Nachtrodeln

(verfasst von florian am Mo 9. Jan. 2006)

Kaum eine sportliche Aktivität ist mit so viel Spaß verbunden!

Das Rodeln erfreut sich im Alpenland schon über Generationen hinweg großer Beliebtheit! Tausende von Kindern und Junggebliebene vergnügen sich jährlich auf Tirols Rodelbahnen. Nicht nur untertags, sondern vor Allem auch am Abend nützen viele die Gelegenheit, um mit der Familie oder mit Freunden eine Rodelpartie in Angriff zu nehmen. Denn durch die Beleuchtung vieler Bahnen, kann man sich auch erst bei eingebrochener Dunkelheit gemütlich auf den Weg machen, und bis in die späten Abendstunden rodeln. So kommen auch Leute, die untertags keine Zeit haben, abends zu ihrem sportlichen Vergnügen. Allerdings muss man auch sagen, dass viele der Rodelbahnen ohne Beleuchtung durchaus auch am Abend „berodelbar“ sind; eine klare Nacht und eine Stirnlampe lassen die fehlende Beleuchtung fast vergessen.

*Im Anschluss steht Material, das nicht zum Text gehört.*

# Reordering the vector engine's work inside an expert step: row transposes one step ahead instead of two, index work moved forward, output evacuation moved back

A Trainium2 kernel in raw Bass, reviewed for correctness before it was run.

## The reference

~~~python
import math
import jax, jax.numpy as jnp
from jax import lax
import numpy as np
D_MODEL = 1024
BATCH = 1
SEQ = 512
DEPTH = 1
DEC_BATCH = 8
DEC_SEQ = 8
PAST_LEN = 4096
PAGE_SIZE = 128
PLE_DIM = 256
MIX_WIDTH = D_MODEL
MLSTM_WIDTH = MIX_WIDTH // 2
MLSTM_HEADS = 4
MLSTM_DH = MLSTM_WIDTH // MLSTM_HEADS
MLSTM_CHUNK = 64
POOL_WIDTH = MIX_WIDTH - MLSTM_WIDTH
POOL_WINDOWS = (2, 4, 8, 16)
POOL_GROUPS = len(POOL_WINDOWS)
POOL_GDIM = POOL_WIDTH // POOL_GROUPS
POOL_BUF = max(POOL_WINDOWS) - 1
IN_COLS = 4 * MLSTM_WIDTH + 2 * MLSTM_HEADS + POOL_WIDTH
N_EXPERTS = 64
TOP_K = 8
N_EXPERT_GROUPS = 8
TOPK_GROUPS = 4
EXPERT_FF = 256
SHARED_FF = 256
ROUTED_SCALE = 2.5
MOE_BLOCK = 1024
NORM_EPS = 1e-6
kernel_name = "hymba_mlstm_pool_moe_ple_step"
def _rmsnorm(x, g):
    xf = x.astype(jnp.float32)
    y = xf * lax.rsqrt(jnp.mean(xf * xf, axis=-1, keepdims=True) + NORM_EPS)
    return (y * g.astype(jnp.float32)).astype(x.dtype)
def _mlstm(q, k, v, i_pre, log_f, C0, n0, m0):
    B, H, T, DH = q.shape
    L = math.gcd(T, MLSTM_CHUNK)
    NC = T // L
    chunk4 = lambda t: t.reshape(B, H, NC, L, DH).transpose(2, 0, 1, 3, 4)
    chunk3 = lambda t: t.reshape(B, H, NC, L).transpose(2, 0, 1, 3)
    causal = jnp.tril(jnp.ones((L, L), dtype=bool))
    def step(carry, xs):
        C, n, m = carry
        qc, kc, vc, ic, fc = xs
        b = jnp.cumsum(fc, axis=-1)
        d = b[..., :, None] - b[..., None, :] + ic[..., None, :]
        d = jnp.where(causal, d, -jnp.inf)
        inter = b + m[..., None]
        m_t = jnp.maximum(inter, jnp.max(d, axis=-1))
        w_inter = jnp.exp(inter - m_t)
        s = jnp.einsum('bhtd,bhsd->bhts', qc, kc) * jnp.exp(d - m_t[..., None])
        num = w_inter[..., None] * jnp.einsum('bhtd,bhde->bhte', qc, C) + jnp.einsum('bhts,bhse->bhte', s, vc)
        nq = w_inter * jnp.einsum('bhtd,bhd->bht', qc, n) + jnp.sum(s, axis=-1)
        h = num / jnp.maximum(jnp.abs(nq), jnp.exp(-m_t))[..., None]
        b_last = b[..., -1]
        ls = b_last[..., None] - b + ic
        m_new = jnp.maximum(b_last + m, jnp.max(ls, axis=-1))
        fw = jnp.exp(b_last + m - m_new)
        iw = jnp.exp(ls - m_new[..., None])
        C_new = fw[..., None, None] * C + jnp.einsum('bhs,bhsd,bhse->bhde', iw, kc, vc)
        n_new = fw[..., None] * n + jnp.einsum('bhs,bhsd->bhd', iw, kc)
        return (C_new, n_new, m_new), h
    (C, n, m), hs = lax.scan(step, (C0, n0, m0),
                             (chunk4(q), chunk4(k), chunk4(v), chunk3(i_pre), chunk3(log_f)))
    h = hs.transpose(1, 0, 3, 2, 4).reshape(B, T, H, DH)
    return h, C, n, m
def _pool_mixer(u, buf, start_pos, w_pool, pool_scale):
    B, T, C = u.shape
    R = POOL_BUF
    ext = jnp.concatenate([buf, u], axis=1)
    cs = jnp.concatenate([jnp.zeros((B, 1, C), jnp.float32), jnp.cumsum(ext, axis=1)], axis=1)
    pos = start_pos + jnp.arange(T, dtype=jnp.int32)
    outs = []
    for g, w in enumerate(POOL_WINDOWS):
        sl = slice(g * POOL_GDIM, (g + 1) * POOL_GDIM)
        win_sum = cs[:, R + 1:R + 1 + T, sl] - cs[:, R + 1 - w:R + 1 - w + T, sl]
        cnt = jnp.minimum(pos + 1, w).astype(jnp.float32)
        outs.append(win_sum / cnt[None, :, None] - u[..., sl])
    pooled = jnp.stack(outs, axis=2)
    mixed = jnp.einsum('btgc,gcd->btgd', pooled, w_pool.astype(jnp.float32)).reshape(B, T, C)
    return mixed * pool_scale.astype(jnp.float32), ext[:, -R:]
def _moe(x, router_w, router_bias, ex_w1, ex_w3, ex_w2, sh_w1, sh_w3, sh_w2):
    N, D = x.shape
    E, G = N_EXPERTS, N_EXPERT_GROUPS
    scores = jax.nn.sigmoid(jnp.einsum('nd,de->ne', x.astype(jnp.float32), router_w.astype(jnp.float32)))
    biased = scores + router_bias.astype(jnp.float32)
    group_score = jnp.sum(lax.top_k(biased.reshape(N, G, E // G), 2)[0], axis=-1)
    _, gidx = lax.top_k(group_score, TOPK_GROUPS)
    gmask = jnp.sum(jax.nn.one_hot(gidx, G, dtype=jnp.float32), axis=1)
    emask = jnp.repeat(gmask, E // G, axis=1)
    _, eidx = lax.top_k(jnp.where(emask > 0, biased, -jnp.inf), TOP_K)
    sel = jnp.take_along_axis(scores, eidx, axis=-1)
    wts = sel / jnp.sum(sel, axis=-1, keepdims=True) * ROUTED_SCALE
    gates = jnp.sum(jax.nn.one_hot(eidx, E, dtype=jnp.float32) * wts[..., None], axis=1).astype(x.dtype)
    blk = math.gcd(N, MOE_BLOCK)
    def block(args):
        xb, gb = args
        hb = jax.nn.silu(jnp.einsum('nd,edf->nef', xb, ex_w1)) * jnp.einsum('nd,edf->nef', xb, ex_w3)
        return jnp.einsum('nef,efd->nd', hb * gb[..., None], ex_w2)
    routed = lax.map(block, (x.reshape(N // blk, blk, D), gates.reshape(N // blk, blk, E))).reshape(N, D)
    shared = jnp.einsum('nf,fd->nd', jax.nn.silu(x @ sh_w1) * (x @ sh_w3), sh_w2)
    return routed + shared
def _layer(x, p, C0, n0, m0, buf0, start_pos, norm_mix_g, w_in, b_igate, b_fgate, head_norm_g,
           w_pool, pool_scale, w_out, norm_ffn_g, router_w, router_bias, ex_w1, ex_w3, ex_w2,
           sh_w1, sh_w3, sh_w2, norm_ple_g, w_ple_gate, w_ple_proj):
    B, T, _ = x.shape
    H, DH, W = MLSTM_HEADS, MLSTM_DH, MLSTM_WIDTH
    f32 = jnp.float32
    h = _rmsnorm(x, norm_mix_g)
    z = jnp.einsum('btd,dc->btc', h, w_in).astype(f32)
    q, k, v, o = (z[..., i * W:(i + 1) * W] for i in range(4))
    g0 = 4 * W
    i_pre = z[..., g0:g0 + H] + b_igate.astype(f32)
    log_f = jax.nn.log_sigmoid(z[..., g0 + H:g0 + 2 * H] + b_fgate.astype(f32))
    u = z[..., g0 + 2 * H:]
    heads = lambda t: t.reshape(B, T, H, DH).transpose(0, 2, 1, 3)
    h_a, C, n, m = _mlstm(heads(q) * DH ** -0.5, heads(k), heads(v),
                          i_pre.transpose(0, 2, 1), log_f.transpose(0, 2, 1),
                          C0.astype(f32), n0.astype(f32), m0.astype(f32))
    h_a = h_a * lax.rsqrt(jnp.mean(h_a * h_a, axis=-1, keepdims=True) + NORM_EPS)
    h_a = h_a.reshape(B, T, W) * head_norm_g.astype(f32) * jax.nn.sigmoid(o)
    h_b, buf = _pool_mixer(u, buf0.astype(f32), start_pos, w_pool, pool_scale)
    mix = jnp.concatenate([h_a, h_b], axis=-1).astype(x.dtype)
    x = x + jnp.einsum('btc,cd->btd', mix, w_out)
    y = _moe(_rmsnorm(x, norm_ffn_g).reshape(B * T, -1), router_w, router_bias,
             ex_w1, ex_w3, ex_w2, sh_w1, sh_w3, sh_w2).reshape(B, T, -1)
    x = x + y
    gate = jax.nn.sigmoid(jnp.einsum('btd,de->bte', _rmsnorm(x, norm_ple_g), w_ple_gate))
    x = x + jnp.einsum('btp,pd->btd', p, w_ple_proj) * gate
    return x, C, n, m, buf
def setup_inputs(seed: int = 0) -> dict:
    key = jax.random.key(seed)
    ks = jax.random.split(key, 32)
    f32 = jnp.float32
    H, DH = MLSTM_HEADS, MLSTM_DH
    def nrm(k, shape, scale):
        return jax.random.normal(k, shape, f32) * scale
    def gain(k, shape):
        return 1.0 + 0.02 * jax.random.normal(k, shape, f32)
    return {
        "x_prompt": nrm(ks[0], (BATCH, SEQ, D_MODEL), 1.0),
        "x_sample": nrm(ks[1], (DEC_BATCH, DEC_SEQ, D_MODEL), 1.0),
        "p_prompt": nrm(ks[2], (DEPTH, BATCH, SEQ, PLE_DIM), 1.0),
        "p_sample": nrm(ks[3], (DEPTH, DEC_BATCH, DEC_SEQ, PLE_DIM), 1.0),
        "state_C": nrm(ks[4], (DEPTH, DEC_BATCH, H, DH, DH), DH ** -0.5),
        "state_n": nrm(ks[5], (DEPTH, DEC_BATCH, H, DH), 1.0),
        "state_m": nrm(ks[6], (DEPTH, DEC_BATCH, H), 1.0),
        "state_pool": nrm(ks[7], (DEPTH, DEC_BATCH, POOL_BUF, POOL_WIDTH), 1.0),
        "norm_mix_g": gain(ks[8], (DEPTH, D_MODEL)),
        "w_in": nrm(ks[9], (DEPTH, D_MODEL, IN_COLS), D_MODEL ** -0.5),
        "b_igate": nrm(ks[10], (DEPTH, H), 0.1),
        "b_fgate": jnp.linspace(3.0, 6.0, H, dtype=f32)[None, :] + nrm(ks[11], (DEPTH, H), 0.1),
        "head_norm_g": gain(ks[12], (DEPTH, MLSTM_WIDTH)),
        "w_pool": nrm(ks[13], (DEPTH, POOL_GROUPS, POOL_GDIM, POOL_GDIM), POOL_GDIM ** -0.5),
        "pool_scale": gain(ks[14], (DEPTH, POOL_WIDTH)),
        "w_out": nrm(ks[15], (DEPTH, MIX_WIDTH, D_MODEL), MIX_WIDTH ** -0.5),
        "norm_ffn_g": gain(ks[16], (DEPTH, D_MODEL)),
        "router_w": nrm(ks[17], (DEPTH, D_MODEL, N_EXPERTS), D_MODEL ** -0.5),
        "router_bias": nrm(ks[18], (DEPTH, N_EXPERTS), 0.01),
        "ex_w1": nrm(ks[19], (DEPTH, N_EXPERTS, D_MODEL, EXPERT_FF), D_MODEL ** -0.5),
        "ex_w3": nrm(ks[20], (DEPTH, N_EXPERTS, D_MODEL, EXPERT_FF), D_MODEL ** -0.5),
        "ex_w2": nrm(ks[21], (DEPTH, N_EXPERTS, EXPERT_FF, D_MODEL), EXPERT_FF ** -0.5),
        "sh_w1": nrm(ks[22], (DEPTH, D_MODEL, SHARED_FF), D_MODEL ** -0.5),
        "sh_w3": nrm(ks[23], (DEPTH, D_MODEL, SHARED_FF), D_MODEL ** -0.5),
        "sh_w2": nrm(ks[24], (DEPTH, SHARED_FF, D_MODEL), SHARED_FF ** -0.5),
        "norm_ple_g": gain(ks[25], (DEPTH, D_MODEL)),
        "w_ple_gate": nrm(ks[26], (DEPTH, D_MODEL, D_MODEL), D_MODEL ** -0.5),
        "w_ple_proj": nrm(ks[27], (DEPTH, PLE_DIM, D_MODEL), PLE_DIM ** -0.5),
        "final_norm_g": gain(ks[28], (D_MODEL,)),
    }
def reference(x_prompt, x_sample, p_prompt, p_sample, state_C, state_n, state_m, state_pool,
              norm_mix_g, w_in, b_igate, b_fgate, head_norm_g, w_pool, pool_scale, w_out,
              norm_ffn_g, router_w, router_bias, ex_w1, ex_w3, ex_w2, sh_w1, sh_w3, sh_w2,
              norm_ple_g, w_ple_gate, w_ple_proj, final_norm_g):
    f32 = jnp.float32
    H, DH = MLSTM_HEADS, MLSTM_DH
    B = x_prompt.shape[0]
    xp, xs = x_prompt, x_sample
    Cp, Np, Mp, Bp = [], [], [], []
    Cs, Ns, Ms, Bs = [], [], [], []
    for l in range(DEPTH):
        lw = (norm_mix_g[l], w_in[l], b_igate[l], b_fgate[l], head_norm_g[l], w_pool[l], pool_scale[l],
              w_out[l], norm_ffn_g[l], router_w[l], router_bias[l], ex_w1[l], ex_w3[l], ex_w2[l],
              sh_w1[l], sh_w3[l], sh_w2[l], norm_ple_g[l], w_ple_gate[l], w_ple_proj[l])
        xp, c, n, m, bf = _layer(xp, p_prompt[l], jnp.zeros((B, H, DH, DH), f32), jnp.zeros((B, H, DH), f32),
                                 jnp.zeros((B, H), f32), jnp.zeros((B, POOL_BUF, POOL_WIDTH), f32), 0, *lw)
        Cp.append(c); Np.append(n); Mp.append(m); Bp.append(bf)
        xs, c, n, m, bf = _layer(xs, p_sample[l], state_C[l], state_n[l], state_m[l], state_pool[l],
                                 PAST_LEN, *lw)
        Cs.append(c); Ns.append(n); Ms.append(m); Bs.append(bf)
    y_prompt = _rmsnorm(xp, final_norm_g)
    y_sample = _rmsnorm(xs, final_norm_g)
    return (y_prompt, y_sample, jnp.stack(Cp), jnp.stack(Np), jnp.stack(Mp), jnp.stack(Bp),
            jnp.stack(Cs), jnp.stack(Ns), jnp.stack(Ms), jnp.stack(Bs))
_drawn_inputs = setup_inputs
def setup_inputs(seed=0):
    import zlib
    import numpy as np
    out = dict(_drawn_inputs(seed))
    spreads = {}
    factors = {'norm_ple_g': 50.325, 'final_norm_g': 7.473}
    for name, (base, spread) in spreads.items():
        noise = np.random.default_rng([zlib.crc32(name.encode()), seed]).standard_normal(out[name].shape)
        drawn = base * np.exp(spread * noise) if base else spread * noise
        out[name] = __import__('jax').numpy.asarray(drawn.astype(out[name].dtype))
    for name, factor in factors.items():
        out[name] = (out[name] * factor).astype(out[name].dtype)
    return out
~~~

Was die Ausrüstung betrifft, sei zu sagen, dass auf allen Rodelbahnen hohes, festes Schuhwerk sowohl für den Anstieg als auch für die Abfahrt von Vorteil ist. Ebenso rate ich allen, deren Schihose keinen verstellbaren Bund um den Fußknöchel hat, die Mitnahme von Gamaschen. Weiters empfehle ich auch den Gebrauch einer Schibrille und für besonders kälteempfindliche Leute auch die Mitnahme einer Schneemaske, denn man bekommt bei einer zügigen Talfahrt mit der Rodel mehr Schnee ins Gesicht als man denkt! Was Kinder angeht, wird das Tragen von Helmen immer populärer. Kein Wunder, wenn man sieht wie furchtlos und schnell die Kleinen allein rodeln. Ich glaube, dass Eltern ihre Rodelpartei wesentlich besser genießen können, wenn sie wissen, dass ihre Kinder durch einen Helm geschützt sind.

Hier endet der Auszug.